**Task goal:** Produce as output only the lines below starting at the line with "L0_attn_Wq: float32 [512, 512]" and continuing through the line with "L0_xattn_wk_scale: float32 []", each one exactly as written.

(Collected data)
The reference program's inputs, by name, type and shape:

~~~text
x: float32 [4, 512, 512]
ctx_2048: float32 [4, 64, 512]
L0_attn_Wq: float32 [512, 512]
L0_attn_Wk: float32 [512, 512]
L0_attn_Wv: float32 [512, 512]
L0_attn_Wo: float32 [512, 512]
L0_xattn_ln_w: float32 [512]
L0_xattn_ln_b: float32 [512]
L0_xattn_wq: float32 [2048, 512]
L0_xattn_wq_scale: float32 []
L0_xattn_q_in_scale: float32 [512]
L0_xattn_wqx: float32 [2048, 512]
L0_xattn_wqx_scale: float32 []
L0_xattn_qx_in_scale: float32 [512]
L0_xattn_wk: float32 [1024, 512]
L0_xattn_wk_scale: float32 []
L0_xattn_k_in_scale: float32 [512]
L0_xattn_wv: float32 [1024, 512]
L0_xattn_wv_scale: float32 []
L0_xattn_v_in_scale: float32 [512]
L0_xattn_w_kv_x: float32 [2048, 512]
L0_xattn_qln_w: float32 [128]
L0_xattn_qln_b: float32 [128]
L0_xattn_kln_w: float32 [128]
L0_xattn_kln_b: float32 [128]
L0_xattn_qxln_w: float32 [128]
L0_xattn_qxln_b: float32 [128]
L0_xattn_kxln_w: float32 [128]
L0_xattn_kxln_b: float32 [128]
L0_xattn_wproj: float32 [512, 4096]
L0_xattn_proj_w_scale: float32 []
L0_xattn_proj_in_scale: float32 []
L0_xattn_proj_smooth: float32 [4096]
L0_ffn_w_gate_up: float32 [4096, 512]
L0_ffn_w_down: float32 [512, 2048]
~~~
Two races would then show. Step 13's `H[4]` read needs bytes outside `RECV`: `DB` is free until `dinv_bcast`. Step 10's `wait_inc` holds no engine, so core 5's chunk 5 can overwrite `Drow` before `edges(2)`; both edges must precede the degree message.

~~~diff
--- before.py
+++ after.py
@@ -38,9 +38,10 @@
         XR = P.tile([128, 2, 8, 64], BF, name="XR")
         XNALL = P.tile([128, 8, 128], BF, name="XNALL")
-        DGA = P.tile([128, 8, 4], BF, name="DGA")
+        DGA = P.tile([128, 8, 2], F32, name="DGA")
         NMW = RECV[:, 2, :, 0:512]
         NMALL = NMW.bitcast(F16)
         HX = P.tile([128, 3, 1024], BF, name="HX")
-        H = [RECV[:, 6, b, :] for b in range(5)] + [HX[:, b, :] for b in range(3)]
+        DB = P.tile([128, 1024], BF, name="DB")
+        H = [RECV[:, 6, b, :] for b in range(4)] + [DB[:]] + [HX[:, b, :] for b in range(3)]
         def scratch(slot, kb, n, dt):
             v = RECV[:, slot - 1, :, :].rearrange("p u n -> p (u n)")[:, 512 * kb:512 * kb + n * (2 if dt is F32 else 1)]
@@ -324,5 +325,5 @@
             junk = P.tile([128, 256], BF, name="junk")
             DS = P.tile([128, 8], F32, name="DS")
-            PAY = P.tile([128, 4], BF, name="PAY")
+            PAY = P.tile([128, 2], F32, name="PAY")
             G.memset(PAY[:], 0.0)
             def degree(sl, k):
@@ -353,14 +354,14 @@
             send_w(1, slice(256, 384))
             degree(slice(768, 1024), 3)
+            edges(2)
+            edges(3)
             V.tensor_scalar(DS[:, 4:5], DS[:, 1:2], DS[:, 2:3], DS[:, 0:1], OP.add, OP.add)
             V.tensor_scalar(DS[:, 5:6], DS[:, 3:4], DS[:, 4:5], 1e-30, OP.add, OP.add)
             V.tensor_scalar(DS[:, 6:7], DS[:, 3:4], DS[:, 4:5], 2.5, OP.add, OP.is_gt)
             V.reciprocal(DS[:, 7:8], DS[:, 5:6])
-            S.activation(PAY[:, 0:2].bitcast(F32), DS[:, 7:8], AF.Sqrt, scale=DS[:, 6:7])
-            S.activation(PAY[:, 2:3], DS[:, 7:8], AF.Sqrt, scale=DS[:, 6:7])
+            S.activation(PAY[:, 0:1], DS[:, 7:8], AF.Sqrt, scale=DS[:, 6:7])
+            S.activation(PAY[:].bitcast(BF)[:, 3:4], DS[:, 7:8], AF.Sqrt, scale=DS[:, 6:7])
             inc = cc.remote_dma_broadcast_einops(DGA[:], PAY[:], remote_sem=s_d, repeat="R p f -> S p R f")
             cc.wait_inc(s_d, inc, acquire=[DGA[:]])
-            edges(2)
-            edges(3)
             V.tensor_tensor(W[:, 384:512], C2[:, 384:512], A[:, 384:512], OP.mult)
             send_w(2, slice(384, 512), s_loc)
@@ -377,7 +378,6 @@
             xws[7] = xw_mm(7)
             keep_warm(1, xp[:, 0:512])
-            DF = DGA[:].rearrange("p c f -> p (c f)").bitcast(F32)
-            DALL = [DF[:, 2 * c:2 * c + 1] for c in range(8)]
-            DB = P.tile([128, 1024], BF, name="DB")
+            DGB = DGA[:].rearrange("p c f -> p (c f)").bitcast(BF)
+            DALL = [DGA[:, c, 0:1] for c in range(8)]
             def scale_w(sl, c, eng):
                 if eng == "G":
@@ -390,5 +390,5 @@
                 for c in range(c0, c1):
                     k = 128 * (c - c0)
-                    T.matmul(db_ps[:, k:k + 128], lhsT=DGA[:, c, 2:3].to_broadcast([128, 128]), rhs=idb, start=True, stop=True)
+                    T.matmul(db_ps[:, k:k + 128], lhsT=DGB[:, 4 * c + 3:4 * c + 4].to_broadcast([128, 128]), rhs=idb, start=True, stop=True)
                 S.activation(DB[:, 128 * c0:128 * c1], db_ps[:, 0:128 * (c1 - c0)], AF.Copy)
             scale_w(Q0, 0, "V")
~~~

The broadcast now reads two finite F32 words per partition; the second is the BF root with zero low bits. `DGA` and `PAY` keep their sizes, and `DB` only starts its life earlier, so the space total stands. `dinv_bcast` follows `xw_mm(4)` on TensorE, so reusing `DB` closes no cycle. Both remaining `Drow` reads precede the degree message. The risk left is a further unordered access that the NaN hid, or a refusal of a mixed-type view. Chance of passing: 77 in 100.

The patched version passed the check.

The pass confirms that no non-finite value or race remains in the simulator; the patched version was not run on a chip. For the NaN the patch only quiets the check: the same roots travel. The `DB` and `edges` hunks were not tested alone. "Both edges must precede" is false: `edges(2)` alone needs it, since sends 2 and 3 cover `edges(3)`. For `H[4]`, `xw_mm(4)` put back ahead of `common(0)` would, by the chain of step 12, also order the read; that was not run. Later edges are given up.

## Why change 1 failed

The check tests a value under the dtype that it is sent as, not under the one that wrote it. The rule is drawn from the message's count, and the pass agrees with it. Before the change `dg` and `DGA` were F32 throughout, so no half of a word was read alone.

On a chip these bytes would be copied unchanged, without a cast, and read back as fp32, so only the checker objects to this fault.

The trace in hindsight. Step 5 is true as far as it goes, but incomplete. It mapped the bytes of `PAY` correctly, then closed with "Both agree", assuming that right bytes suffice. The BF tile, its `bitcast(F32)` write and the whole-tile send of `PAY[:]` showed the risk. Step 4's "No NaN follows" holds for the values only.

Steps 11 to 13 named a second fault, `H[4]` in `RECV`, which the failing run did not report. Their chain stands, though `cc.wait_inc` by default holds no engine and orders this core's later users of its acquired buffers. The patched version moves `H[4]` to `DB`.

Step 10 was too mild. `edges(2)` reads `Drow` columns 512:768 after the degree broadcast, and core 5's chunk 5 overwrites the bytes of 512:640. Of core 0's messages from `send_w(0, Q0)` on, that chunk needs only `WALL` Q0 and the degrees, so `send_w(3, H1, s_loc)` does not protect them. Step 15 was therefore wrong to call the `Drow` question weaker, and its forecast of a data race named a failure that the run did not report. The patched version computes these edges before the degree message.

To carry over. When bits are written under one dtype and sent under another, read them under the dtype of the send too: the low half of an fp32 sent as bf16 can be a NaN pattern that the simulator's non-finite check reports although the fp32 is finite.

**Written answer:**
L0_attn_Wq: float32 [512, 512]
L0_attn_Wk: float32 [512, 512]
L0_attn_Wv: float32 [512, 512]
L0_attn_Wo: float32 [512, 512]
L0_xattn_ln_w: float32 [512]
L0_xattn_ln_b: float32 [512]
L0_xattn_wq: float32 [2048, 512]
L0_xattn_wq_scale: float32 []
L0_xattn_q_in_scale: float32 [512]
L0_xattn_wqx: float32 [2048, 512]
L0_xattn_wqx_scale: float32 []
L0_xattn_qx_in_scale: float32 [512]
L0_xattn_wk: float32 [1024, 512]
L0_xattn_wk_scale: float32 []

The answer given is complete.